Arbitrator’s preclusion of evidence by Respondent as a discovery sanction; miscalculation of damages – The arbitrator in DuPree Productions, LLC v. RDE, Inc., 2021 U.S. Dist. LEXIS 228356 (N.D. Ill, November 30, 2021), spent nine months trying to obtain discovery compliance from the Respondents. Ultimately, he or she made a finding that the Respondents had committed “willful non-compliance with discovery orders [which go] to the heard of Claimant’s claims of misrepresentation. . . ” and entered sanctions precluding the Respondent from presenting evidence and making an adverse inference. Then, based on the remaining record, the Arbitrator entered an award under AAA Rule 58 in favor of Claimant in the amount $195,000, plus attorneys’ fees. The court, Durkin, J., applying the usual rubric that “the scope of judicial review under the FAA [is] ‘exceedingly narrow,’” denies Respondent’s motion to vacate the award. While the review of sanctions is the decision’s primary focus, the court also discusses the scope of 9 U.S.C. § 11(a) which allows the District Court to modify an award where there was an “evident material miscalculation of figures.” That provision, the court holds, applies in instances such as where “an arbitrator unambiguously and mistakenly permits double recovery. . . or omits a damages measure unambiguously meant for inclusion.” (Citations omitted). It does not apply where, as here, the arbitrator chose to compute damages in a way which the challenging party opposed.

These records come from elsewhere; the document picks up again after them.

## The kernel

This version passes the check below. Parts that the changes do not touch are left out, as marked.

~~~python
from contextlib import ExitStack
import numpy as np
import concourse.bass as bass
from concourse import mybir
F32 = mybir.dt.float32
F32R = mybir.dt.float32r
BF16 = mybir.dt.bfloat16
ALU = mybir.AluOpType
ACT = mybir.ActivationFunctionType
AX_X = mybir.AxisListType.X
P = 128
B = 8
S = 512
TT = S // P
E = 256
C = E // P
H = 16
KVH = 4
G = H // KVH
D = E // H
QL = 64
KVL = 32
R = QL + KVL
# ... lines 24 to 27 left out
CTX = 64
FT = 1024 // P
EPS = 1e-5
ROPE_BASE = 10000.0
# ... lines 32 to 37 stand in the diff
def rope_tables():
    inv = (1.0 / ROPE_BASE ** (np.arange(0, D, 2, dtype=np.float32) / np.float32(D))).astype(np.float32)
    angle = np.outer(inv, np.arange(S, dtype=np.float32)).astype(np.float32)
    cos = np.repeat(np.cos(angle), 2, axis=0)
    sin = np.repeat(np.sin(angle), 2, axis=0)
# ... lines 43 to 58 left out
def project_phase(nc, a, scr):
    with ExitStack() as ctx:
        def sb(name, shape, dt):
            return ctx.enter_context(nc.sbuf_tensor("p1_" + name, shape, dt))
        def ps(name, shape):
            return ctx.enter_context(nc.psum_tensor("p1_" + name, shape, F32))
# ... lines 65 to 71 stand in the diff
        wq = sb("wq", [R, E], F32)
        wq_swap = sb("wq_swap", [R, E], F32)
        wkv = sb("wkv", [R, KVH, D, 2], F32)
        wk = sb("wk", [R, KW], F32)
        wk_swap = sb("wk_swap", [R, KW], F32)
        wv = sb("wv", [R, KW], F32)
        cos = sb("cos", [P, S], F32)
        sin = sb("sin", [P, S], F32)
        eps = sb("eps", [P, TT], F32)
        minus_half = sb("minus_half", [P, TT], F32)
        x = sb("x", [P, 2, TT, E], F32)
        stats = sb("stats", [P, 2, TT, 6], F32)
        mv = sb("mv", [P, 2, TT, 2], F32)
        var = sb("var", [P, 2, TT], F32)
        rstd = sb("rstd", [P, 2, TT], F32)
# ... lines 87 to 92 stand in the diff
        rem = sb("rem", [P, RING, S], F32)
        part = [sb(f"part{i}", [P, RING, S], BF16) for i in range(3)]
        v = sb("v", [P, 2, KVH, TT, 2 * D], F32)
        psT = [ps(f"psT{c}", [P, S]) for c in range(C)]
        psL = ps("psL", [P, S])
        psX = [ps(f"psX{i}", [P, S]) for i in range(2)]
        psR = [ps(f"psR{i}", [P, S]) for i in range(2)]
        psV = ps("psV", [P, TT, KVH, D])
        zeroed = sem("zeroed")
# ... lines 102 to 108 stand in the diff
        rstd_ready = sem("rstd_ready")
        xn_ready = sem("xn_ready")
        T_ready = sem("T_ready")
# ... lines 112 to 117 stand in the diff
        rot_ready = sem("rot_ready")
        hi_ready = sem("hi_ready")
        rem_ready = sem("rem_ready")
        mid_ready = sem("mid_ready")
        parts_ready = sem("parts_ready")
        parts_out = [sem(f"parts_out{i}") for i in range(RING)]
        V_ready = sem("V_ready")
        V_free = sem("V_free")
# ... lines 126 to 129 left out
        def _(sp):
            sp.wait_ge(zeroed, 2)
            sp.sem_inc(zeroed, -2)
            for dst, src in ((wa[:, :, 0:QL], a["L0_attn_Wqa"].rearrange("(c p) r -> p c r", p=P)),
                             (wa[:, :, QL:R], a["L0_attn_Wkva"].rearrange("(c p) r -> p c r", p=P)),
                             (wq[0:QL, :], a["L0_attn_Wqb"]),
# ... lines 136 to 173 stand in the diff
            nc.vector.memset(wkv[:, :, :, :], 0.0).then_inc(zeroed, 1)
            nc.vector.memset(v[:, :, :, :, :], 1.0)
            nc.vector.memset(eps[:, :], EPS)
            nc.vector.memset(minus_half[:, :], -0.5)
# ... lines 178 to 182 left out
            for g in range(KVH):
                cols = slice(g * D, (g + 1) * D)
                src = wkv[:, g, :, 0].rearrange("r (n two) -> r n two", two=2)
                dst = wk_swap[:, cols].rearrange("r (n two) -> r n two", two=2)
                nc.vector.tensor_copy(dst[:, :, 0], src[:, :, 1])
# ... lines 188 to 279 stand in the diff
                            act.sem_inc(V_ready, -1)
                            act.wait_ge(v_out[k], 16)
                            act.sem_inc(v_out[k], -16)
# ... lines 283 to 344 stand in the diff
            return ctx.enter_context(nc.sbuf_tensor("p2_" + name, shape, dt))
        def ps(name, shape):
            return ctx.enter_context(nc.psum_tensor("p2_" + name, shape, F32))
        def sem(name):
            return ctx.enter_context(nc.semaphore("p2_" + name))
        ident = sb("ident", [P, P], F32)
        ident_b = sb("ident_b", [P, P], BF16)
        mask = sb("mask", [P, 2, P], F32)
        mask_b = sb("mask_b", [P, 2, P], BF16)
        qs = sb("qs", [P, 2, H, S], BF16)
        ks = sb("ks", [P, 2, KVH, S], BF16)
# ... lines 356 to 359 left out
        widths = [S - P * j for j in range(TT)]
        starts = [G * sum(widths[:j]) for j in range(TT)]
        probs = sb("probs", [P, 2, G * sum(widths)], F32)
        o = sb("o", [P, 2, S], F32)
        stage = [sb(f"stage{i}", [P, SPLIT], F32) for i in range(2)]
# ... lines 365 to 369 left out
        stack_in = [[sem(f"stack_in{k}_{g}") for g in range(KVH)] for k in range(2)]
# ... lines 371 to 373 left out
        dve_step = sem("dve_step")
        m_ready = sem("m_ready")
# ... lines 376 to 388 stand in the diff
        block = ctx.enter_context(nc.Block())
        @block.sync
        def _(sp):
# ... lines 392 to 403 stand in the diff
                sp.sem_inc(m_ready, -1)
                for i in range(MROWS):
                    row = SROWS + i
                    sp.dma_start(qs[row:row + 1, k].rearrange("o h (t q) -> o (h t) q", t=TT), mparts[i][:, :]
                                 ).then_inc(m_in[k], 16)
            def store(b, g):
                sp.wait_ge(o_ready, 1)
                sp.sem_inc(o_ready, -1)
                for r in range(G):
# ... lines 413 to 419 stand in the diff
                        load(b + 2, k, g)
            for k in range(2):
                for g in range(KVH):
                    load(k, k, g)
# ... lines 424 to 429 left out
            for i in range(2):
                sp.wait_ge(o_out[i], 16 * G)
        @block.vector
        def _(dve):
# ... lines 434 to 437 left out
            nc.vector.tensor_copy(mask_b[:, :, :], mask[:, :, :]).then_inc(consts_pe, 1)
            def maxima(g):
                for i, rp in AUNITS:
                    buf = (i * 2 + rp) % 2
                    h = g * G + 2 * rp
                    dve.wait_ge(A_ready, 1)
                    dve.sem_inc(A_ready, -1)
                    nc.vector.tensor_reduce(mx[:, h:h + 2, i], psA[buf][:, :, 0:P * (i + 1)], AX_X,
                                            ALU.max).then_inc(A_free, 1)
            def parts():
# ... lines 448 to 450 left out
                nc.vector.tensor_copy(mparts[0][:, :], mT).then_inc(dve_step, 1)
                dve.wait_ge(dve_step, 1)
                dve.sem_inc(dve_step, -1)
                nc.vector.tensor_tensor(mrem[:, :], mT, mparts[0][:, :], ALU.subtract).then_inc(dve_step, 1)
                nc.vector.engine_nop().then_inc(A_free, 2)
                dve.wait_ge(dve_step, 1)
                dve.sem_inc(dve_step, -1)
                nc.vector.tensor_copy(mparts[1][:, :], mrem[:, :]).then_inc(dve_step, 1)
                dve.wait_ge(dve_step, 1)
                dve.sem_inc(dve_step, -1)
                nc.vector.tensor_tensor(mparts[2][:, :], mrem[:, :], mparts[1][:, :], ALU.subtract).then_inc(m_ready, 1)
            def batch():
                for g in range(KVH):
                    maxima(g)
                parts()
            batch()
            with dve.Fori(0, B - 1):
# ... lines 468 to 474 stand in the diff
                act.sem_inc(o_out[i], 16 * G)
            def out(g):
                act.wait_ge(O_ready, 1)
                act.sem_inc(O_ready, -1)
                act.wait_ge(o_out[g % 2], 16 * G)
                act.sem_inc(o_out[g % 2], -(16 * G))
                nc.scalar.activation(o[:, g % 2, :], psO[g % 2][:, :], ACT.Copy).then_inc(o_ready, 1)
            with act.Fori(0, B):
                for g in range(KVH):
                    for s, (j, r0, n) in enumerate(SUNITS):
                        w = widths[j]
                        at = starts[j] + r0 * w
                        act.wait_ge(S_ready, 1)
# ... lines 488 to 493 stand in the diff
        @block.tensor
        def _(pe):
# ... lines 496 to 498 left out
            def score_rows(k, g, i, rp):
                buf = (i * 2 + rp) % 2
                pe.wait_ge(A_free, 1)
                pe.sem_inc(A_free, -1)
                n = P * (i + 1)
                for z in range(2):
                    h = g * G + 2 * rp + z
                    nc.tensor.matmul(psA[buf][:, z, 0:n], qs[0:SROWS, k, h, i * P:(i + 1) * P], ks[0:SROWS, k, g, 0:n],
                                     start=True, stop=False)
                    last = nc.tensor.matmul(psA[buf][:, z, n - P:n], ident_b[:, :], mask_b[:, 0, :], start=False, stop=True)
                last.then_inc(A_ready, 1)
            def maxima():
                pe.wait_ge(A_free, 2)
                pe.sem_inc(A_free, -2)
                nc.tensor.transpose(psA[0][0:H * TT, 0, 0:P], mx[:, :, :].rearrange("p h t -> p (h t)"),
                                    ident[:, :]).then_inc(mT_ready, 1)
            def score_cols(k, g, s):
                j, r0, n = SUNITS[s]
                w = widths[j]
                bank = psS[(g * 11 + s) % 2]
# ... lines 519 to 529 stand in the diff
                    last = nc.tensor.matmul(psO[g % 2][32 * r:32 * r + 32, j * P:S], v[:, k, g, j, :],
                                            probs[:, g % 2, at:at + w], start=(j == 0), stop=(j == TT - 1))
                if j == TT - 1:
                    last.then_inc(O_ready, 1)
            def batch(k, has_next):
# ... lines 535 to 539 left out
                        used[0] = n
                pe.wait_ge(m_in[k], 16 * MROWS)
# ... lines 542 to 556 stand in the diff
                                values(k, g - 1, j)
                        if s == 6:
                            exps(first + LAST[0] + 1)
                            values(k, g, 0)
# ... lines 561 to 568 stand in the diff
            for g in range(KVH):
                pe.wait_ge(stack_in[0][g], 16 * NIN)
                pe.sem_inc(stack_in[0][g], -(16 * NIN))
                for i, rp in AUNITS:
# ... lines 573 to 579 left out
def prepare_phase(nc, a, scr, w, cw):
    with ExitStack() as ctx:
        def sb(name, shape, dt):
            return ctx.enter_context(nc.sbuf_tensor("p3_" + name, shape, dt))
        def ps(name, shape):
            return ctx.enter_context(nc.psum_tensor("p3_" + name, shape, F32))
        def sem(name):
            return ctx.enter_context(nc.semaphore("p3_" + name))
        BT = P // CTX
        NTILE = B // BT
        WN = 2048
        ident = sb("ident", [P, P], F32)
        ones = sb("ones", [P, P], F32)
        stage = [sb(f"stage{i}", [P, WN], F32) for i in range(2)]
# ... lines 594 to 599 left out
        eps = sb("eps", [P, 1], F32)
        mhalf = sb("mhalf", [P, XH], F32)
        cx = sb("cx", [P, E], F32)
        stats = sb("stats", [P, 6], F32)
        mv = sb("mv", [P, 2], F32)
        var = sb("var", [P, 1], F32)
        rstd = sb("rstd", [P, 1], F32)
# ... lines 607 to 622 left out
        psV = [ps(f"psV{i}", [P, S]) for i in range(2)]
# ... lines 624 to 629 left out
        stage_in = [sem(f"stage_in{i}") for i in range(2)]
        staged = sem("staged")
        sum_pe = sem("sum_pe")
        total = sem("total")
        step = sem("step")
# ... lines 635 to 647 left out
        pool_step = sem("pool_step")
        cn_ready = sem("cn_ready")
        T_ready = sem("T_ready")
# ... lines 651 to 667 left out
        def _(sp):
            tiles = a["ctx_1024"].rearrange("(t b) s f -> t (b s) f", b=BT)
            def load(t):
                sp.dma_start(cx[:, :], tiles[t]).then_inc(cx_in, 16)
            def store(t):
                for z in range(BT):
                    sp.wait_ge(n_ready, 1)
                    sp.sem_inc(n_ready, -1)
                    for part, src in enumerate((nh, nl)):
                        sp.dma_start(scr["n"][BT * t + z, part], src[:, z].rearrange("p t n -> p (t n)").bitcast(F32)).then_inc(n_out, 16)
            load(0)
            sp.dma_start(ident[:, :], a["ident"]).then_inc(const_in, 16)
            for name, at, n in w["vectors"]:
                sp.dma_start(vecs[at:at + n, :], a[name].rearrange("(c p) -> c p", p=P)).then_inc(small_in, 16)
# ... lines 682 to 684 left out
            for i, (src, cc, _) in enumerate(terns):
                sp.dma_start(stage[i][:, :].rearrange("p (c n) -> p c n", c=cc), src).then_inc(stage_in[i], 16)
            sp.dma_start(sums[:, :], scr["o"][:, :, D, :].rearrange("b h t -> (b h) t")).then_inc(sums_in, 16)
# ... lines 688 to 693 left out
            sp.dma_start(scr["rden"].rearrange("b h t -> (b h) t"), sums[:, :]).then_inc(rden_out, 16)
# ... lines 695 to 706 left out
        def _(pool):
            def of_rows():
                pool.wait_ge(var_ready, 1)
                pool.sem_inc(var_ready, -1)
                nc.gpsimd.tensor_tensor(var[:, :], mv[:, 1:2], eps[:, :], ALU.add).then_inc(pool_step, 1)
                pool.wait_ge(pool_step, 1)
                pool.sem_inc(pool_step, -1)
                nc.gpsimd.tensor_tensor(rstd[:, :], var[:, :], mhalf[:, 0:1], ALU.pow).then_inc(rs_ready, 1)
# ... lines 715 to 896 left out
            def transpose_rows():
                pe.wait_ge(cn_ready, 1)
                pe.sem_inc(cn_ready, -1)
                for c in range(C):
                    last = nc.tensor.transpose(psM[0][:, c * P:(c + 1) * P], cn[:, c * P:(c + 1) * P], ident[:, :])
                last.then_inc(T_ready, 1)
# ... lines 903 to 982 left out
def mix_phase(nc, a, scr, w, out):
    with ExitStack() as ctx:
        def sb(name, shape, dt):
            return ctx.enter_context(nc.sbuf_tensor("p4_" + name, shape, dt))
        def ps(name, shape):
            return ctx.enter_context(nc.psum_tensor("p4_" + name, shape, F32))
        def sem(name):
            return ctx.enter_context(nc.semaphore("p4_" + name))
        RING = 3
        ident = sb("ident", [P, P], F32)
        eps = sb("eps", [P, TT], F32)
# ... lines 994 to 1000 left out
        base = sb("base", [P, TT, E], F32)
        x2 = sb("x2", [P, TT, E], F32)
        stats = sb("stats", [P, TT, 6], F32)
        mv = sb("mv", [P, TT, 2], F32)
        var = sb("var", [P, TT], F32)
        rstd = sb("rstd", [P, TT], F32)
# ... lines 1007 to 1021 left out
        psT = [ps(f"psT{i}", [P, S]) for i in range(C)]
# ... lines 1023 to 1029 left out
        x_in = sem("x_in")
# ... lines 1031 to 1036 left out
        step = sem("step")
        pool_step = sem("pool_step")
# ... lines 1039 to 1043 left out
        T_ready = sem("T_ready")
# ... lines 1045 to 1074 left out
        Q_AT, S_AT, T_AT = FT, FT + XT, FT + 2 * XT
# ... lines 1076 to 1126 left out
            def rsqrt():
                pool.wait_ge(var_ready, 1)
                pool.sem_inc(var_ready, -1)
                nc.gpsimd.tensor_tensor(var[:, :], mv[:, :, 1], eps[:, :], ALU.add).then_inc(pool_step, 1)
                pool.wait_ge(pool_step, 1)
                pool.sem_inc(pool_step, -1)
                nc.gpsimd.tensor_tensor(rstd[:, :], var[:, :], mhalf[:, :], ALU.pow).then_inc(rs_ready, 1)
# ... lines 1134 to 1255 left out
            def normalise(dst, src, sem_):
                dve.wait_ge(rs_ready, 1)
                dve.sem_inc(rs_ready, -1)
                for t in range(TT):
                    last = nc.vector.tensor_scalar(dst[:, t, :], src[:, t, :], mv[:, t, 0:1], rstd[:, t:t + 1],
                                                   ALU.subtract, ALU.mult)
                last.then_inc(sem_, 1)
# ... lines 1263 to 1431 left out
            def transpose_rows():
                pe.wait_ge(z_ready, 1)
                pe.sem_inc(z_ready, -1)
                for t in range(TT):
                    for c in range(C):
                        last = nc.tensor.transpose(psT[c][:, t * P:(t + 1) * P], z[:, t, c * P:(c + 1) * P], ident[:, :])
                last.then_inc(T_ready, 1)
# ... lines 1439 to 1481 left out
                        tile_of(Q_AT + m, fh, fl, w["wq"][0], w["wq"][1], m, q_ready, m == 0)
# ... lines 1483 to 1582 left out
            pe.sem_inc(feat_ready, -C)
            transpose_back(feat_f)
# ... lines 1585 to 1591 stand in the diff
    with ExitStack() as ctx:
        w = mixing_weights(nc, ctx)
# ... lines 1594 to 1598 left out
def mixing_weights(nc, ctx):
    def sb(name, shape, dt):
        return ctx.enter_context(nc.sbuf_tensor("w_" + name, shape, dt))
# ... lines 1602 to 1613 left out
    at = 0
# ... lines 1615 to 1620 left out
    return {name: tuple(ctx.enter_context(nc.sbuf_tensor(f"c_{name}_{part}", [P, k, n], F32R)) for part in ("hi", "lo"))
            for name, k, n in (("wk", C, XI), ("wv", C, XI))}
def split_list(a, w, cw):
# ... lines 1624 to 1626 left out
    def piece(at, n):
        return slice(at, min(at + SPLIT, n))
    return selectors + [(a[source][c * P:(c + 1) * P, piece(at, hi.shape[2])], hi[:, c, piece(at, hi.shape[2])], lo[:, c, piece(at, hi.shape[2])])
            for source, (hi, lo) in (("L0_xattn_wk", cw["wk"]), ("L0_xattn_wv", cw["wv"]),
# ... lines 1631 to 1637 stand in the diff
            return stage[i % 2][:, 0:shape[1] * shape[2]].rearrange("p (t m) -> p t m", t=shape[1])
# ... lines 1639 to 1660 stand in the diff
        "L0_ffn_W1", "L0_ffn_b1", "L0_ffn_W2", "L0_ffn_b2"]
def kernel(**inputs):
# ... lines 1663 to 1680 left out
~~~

Fees for filing an application to confirm an arbitration – Sometimes Circuit Judges must ask themselves why a matter is even on their desk. Pieczynski v. Pennsylvania, 2021 U.S. App. LEXIS 35601 (3rd Cir. December 2, 2021)(Circuit Judges Greenaway, Porter and Nygaard, per curiam) is one such case. The pro se plaintiff disputed whether an application to confirm an award is a miscellaneous matter, with a filing fee of $47, or a standard civil action, with a fee of $400. Get out your checkbook – the higher fee applies.
I am the arbitrator in a week-long matter starting on Monday. So, there will probably not be an ADR Highlights next week. Be safe – and, if you celebrate Christmas, get those gifts in the mail. The lines at the shipping center today were already long.
David A. Reif
Reif ADR
Dreif@reifadr.com
Reifadr.com
[1] Under Rule 64 of the Federal Rules of Civil Procedure, any remedy to secure satisfaction of a judgment available under the law of the state in which the District Court sits is available in federal court.